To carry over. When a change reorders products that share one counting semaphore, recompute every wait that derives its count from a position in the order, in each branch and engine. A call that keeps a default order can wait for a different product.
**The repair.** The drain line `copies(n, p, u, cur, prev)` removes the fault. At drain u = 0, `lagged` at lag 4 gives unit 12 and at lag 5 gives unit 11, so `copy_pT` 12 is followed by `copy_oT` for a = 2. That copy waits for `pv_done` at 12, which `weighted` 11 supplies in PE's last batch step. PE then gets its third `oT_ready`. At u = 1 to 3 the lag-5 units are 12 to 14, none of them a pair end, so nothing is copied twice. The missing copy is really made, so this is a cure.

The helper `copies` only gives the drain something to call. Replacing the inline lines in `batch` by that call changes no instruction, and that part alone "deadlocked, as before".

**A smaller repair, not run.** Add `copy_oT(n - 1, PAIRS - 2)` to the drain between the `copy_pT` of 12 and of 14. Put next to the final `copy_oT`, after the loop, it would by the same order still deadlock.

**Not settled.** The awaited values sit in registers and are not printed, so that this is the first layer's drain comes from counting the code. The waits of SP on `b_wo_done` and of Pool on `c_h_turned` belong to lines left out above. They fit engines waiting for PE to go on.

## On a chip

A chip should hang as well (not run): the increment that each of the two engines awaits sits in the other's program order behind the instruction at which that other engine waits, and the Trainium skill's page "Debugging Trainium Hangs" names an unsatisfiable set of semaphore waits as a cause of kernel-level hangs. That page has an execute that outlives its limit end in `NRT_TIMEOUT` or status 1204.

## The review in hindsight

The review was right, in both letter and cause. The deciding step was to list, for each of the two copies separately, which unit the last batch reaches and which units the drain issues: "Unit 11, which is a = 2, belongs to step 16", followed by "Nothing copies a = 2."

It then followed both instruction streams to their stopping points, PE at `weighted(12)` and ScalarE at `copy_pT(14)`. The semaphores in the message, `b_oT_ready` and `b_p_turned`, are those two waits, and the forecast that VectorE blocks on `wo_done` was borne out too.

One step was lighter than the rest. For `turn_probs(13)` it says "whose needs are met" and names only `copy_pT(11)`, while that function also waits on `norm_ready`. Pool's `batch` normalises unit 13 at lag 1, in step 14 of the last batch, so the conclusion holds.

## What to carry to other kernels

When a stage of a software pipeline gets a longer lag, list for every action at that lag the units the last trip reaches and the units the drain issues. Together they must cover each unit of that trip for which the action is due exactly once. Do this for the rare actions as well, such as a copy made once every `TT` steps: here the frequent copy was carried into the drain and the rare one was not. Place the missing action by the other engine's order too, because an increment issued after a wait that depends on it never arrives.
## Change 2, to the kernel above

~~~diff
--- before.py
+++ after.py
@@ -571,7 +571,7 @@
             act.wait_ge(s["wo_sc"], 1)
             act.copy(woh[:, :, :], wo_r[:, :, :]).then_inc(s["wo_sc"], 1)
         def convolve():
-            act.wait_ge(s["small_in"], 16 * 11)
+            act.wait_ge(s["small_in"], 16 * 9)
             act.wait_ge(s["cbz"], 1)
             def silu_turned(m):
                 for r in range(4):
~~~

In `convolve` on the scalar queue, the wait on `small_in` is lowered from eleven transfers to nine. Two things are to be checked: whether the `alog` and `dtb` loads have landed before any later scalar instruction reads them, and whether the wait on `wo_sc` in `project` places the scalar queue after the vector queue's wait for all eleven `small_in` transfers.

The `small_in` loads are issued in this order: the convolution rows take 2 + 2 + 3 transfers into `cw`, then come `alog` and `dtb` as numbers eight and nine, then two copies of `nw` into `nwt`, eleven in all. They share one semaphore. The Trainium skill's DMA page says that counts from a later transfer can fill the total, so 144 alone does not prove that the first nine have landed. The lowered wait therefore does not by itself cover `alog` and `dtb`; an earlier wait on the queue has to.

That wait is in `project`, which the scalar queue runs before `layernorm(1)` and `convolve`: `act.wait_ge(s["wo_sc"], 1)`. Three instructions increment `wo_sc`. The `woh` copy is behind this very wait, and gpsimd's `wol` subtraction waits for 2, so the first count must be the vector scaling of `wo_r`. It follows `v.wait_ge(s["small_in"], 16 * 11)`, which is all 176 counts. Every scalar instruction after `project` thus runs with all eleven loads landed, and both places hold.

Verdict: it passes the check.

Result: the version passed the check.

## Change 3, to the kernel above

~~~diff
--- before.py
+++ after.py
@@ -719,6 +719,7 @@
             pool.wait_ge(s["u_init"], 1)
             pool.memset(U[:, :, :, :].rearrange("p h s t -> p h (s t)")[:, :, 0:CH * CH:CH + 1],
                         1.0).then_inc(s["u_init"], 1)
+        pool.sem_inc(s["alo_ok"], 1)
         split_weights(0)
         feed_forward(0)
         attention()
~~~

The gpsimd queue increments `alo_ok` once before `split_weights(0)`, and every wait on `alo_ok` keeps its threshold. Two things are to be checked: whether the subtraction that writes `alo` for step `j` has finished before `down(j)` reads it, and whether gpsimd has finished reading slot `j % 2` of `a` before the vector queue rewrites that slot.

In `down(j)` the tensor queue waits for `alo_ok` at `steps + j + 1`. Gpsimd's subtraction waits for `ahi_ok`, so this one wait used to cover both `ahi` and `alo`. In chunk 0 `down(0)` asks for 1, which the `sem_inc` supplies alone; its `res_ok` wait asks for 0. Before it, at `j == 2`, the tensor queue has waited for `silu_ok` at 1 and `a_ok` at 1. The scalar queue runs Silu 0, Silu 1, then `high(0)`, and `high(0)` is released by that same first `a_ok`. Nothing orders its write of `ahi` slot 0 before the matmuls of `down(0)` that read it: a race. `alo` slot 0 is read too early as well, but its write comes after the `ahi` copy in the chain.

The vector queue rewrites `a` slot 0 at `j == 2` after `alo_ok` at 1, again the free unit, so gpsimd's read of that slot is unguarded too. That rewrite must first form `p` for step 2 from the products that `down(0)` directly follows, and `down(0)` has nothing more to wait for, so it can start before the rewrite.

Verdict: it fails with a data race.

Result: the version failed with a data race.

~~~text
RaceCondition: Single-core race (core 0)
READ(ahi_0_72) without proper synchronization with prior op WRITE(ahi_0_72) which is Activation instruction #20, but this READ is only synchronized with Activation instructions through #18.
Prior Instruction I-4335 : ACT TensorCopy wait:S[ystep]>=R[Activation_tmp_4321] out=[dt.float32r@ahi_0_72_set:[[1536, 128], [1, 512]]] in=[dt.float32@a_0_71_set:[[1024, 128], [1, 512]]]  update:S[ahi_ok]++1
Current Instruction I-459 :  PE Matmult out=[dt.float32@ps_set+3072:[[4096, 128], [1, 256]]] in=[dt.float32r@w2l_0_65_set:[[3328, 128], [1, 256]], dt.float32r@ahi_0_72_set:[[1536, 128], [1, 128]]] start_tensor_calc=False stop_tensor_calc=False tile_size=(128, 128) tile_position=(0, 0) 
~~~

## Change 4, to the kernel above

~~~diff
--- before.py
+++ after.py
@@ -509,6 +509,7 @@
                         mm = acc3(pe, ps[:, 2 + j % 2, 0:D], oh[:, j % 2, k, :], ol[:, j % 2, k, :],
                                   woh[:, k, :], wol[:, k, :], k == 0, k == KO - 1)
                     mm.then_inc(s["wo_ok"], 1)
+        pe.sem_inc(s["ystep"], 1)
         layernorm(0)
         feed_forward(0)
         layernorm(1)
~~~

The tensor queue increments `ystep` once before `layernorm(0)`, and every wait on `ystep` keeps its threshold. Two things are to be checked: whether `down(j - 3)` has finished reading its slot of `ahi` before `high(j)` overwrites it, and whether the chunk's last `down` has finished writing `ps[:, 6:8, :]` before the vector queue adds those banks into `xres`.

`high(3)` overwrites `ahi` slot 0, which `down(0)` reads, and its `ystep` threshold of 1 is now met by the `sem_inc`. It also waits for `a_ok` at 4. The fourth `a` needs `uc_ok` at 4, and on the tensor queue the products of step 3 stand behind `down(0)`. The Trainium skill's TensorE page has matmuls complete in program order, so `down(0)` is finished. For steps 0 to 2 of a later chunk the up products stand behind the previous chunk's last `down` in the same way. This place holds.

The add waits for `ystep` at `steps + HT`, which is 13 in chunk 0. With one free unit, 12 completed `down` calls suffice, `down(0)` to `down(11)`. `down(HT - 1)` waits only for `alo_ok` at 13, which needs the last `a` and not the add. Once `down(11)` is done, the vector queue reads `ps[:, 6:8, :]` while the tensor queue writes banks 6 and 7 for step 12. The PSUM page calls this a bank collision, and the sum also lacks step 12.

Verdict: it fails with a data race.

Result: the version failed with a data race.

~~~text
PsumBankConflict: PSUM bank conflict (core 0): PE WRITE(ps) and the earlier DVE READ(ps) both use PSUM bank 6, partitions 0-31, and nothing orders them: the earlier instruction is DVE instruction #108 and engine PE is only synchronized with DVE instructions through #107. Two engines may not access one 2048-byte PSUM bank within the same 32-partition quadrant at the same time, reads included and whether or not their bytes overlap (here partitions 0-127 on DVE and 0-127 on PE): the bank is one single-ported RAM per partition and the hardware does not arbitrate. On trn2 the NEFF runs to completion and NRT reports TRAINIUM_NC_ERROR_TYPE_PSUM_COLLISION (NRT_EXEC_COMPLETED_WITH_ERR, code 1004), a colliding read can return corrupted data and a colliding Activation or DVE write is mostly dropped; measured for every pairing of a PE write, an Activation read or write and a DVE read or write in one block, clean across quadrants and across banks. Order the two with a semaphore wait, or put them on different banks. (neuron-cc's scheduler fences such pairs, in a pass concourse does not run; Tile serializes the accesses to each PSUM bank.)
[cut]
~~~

_ _ _ _ _

DESCRIPTION OF THE TASK – What you give back should be exactly the lines of the data above from the line with "queue has to." through the line with "Verdict: it passes the check.", both of those included, and nothing more.

TASK SOLUTION –
The `small_in` loads are issued in this order: the convolution rows take 2 + 2 + 3 transfers into `cw`, then come `alog` and `dtb` as numbers eight and nine, then two copies of `nw` into `nwt`, eleven in all. They share one semaphore. The Trainium skill's DMA page says that counts from a later transfer can fill the total, so 144 alone does not prove that the first nine have landed. The lowered wait therefore does not by itself cover `alog` and `dtb`; an earlier wait on the queue has to.

That wait is in `project`, which the scalar queue runs before `layernorm(1)` and `convolve`: `act.wait_ge(s["wo_sc"], 1)`. Three instructions increment `wo_sc`. The `woh` copy is behind this very wait, and gpsimd's `wol` subtraction waits for 2, so the first count must be the vector scaling of `wo_r`. It follows `v.wait_ge(s["small_in"], 16 * 11)`, which is all 176 counts. Every scalar instruction after `project` thus runs with all eleven loads landed, and both places hold.

Verdict: it passes the check.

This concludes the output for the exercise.